A few hours later, when Ron was already in bed, the guy came back with a friend. Ron first heard glass breaking, then the two men running up the stairs, yelling. He was paralyzed with fear. They broke through his door, grabbed him and threatened to kill him.
Then something unique happened. Ron says that he felt a shaft of protection come down over him, like a presence. As if some part of him was experiencing the chaos, while inside he remained secure and detached.
The situation was still out of control. The first guy was gripping Ron, while the other blocked the doorway and shouted threats.
Then Ron said to them, “I won’t fight you, but if you want to sit down, I’ll get you a drink and we can talk.”
That’s when something inside the first guy seemed to break, and he began to cry. The other guy softened as well. And the three of them ended up sitting in Ron’s living room, drinking beers and talking till dawn. Ron says that he questioned whether he should give them alcohol, but it was what they wanted.

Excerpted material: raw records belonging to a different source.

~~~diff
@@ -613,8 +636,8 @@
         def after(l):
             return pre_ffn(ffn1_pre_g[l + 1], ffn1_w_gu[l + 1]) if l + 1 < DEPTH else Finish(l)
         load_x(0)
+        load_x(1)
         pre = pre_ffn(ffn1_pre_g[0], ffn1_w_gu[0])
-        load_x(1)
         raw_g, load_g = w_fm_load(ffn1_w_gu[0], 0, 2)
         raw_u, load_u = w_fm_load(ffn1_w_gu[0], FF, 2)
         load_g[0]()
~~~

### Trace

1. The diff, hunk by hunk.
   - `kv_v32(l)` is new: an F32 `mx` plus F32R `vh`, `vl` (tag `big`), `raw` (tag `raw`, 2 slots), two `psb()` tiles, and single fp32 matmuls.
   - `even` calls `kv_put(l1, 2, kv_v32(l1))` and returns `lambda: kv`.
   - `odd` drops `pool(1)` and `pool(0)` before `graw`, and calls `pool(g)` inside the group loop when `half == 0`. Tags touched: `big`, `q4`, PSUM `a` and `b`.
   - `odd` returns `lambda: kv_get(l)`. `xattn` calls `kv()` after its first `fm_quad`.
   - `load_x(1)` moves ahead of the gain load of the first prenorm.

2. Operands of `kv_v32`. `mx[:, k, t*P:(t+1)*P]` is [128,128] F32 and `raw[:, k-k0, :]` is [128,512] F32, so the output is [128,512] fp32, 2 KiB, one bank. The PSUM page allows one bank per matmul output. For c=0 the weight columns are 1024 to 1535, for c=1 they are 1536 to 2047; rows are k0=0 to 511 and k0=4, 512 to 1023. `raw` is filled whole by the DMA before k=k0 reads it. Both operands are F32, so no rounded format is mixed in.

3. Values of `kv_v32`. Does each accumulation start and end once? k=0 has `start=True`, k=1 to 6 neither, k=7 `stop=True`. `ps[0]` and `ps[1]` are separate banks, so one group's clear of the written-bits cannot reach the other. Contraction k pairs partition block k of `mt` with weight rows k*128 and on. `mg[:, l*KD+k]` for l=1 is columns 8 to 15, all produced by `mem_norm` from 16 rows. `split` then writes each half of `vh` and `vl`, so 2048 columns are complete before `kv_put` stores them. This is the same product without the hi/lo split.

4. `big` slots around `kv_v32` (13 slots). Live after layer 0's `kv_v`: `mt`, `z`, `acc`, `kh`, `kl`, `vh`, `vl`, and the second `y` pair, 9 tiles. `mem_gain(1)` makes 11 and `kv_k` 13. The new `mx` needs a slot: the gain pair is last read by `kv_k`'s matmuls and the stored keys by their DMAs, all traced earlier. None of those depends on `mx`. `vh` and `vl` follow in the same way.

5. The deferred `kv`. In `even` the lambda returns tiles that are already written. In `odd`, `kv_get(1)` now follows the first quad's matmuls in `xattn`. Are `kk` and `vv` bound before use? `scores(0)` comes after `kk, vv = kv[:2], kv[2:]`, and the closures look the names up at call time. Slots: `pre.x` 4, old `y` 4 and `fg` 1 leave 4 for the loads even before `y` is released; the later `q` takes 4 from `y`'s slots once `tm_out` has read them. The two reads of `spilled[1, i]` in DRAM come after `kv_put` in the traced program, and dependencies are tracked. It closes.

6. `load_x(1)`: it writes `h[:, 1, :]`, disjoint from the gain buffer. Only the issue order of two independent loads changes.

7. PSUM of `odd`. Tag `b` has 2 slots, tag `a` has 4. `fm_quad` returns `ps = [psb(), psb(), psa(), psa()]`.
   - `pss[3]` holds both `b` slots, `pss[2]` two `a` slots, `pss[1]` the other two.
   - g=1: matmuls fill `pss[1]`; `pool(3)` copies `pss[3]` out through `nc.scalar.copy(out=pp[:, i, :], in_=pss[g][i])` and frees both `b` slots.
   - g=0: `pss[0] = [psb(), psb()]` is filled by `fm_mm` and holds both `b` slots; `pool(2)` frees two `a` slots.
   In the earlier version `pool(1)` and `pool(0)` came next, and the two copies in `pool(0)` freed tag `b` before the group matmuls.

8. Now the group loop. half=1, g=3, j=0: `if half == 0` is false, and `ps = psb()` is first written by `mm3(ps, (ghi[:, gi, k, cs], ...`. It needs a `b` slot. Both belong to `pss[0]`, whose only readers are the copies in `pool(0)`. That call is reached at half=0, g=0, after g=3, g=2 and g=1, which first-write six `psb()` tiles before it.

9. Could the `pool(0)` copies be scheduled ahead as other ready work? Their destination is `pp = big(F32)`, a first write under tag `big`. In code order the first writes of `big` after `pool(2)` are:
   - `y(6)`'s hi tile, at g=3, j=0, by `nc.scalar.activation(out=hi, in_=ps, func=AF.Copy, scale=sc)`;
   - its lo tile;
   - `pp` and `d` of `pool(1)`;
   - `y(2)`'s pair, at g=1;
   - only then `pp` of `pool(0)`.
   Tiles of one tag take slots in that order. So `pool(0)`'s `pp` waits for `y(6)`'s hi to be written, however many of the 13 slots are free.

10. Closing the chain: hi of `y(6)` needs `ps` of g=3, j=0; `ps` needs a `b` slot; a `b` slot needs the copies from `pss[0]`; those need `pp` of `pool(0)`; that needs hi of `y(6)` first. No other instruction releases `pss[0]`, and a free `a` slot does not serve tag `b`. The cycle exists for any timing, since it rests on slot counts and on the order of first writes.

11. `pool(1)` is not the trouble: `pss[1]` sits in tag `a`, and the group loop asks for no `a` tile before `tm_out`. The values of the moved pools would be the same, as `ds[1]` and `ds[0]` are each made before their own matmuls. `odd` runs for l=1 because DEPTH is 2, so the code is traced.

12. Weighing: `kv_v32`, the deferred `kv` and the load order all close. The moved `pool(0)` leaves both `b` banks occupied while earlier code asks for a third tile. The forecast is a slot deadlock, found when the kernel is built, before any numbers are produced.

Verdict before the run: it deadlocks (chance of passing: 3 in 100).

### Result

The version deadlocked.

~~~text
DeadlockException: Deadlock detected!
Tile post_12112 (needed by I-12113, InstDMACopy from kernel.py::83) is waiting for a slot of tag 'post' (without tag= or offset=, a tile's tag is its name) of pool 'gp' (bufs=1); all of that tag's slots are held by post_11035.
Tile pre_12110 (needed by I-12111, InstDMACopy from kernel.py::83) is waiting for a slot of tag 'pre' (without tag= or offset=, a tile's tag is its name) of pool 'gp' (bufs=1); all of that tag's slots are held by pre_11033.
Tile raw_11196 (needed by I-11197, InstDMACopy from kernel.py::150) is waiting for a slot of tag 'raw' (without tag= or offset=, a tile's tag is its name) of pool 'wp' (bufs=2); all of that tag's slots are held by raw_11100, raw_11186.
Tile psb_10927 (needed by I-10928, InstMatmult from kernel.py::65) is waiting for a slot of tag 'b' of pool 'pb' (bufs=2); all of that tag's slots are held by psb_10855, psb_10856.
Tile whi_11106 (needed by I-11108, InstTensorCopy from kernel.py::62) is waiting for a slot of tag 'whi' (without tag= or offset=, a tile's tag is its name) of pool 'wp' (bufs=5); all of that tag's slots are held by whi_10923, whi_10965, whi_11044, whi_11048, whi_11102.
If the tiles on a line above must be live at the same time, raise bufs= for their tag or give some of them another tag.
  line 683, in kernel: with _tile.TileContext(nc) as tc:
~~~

The guy with the cut nose had been intent on revenge but realized that, had he gone through with it, he would’ve ended up in jail, instead of being the only one of his gang who still held a job. Ron listened for hours as the two men described their lives and gave him a peek into a world apart.
It takes an impressive effort to express our best-selves when others are expressing their worst-selves. Instead of calling them on it, demanding that they admit it and making them wrong, it means coaxing them in the opposite direction toward reconnection with their best-self versions, who they truly are. But we can’t do it unless we’re relating from that place inside ourselves.
NONRESISTANCE WORKS
If we believe that people have to act differently before we can feel good, we’ll try harder to get them to change for us. But as we push harder against them, their behavior will grow bigger as we give it power.
Each one, on the two sides of an issue, is giving power to the other by pushing against. And though both sides lose in this kind of situation, the one who appears to win is often the one who has been pushed against the hardest.
According to the I Ching, a student from the Shoalin Monastery was sitting in meditation one day when he heard a scuffle out in the garden, which turned out to be a crane and a snake fighting. The student observed as, over and over, the crane would strike out. And each time, the snake would protect itself by adjusting its position, moving in whatever direction necessary to avoid the crane’s strike. The two creatures kept at it for hours, until the crane was too exhausted to continue. And that’s when the snake attacked. The snake was finally able to overpower his prey, not through being active and assertive, but through yielding, adjusting itself accordingly to the crane.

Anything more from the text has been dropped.